**Recorded information**
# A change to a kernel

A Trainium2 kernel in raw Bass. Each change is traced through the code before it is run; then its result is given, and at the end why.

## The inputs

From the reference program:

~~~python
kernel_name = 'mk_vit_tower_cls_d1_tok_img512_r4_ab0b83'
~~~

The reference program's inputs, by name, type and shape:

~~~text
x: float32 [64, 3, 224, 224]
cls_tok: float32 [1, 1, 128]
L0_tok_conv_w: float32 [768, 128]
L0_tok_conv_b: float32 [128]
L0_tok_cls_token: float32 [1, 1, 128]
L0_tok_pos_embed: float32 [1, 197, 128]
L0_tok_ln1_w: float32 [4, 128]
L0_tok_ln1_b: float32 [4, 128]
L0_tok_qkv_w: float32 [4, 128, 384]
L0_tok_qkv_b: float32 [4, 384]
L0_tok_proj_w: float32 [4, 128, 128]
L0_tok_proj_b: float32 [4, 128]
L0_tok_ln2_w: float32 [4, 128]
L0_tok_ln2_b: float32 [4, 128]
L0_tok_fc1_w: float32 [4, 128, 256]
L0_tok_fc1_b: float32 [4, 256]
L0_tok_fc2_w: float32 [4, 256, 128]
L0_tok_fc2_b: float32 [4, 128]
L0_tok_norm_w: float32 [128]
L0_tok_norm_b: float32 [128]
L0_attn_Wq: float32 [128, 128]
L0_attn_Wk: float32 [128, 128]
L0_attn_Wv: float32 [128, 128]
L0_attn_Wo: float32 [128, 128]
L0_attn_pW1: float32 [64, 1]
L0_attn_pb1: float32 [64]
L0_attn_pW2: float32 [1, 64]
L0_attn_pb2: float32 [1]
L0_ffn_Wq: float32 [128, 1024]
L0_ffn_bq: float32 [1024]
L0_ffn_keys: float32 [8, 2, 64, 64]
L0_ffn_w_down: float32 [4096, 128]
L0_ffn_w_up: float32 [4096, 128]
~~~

**What you should do**
Find "kernel_name = 'mk_vit_tower_cls_d1_tok_img512_r4_ab0b83'" in the entries above and copy that whole line exactly, then each line after it through the line that contains "L0_tok_proj_w: float32 [4, 128, 128]".

**Solution for this exercise**
kernel_name = 'mk_vit_tower_cls_d1_tok_img512_r4_ab0b83'
~~~

The reference program's inputs, by name, type and shape:

~~~text
x: float32 [64, 3, 224, 224]
cls_tok: float32 [1, 1, 128]
L0_tok_conv_w: float32 [768, 128]
L0_tok_conv_b: float32 [128]
L0_tok_cls_token: float32 [1, 1, 128]
L0_tok_pos_embed: float32 [1, 197, 128]
L0_tok_ln1_w: float32 [4, 128]
L0_tok_ln1_b: float32 [4, 128]
L0_tok_qkv_w: float32 [4, 128, 384]
L0_tok_qkv_b: float32 [4, 384]
L0_tok_proj_w: float32 [4, 128, 128]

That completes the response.